[Start of section]

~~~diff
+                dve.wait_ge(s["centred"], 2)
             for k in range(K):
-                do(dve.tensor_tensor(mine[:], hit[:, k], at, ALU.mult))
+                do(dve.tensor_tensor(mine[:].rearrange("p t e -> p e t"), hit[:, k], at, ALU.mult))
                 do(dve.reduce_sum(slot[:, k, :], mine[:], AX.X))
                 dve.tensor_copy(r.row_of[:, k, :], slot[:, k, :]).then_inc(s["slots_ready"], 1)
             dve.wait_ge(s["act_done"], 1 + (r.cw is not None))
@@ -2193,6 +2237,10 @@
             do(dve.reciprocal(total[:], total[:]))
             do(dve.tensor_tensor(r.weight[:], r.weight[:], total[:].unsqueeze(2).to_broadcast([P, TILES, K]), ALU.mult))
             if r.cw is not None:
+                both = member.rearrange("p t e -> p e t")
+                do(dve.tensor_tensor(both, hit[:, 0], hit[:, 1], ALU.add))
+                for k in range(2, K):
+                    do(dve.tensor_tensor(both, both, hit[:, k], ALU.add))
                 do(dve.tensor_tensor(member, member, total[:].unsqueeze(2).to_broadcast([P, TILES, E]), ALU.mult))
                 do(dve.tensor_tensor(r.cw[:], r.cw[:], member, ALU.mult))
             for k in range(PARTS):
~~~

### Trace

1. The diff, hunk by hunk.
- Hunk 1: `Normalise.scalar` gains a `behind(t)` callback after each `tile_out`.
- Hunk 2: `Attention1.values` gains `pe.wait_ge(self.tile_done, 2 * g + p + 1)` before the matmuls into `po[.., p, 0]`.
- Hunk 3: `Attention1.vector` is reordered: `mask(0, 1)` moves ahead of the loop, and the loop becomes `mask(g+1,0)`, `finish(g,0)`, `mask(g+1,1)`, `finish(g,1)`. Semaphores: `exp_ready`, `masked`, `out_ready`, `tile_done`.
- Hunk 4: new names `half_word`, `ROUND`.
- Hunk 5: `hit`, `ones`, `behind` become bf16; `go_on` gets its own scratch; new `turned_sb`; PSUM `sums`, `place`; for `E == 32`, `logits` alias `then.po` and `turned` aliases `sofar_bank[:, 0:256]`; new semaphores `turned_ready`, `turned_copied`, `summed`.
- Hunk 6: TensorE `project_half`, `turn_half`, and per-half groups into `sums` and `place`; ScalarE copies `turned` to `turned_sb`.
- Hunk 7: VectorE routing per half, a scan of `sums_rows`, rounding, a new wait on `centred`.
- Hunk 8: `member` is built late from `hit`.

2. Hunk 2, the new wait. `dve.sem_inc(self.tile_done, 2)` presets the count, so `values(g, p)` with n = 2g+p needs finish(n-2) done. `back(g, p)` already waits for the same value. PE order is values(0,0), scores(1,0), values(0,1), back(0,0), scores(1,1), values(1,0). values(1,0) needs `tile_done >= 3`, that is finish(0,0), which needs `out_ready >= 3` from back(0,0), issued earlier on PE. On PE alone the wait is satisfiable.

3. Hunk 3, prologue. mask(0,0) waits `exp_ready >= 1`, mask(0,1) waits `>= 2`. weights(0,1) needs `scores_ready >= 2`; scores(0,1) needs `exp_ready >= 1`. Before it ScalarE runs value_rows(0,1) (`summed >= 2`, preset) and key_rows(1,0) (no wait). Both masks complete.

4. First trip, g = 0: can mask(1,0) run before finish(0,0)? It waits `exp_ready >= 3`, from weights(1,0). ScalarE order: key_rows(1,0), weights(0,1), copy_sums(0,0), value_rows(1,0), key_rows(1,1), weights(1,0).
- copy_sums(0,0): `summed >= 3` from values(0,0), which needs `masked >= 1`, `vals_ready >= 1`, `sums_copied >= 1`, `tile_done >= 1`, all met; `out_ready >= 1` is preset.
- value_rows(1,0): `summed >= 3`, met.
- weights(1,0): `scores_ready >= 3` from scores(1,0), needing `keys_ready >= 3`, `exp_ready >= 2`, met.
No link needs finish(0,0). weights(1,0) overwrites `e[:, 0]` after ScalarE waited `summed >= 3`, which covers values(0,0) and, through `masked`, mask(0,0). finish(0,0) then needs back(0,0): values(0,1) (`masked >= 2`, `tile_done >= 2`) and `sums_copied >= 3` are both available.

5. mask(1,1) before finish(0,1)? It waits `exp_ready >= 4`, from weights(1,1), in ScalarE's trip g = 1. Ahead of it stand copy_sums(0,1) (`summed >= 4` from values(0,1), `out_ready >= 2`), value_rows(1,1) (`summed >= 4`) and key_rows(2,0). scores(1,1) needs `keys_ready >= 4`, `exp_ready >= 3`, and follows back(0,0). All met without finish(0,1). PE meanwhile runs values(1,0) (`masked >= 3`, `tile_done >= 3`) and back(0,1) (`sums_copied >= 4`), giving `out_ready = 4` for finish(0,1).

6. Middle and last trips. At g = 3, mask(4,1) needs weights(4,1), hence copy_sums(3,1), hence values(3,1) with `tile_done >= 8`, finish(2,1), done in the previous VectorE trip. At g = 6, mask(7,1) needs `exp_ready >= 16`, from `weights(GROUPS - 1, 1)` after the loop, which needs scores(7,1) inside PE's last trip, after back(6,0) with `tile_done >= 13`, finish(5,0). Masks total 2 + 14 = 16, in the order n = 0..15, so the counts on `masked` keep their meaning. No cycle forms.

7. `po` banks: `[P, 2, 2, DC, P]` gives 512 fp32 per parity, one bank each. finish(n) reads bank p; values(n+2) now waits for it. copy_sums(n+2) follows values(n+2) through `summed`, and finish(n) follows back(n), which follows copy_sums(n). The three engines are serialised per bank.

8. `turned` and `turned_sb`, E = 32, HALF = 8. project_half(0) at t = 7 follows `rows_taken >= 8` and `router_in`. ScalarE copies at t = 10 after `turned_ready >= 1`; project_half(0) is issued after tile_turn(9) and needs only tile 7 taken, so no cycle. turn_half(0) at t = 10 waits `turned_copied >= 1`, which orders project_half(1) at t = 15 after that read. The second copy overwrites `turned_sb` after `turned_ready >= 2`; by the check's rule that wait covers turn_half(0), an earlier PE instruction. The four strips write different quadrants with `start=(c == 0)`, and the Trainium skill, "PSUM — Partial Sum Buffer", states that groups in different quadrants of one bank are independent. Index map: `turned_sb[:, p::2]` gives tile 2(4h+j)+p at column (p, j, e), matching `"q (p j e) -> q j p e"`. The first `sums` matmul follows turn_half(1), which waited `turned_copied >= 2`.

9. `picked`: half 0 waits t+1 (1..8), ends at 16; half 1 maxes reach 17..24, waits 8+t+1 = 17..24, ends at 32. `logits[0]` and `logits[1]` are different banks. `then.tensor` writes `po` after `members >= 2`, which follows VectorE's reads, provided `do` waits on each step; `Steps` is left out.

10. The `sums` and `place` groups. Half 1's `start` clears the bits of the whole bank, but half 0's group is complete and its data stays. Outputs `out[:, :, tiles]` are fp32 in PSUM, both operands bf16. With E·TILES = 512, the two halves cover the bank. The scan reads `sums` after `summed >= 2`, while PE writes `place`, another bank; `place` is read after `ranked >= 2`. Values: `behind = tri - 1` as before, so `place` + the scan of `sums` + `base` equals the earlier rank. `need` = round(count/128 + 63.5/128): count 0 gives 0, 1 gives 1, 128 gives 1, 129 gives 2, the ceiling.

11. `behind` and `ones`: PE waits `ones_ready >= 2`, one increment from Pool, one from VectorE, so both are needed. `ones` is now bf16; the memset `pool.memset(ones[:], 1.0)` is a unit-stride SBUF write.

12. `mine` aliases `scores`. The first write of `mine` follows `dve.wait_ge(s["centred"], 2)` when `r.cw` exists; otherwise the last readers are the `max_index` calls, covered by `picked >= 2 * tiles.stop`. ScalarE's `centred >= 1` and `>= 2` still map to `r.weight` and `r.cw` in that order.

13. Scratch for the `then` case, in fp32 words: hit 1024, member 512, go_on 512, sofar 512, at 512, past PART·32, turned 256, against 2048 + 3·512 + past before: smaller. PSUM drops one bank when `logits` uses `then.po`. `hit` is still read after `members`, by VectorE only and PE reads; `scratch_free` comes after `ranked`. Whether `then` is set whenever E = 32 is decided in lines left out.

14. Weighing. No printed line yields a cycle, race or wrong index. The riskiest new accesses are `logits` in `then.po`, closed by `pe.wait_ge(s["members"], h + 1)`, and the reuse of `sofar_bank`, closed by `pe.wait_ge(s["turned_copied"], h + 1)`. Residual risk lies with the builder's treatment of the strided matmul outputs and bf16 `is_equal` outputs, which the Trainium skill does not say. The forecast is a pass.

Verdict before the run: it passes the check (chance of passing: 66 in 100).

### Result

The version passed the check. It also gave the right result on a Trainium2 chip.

[End of section]

What you need to do. What you return must be the lines above that run from the line with "4. First trip, g" to the line with "No link needs", inclusive, each copied exactly.

Answer for this exercise.
4. First trip, g = 0: can mask(1,0) run before finish(0,0)? It waits `exp_ready >= 3`, from weights(1,0). ScalarE order: key_rows(1,0), weights(0,1), copy_sums(0,0), value_rows(1,0), key_rows(1,1), weights(1,0).
- copy_sums(0,0): `summed >= 3` from values(0,0), which needs `masked >= 1`, `vals_ready >= 1`, `sums_copied >= 1`, `tile_done >= 1`, all met; `out_ready >= 1` is preset.
- value_rows(1,0): `summed >= 3`, met.
- weights(1,0): `scores_ready >= 3` from scores(1,0), needing `keys_ready >= 3`, `exp_ready >= 2`, met.
No link needs finish(0,0). weights(1,0) overwrites `e[:, 0]` after ScalarE waited `summed >= 3`, which covers values(0,0) and, through `masked`, mask(0,0). finish(0,0) then needs back(0,0): values(0,1) (`masked >= 2`, `tile_done >= 2`) and `sums_copied >= 3` are both available.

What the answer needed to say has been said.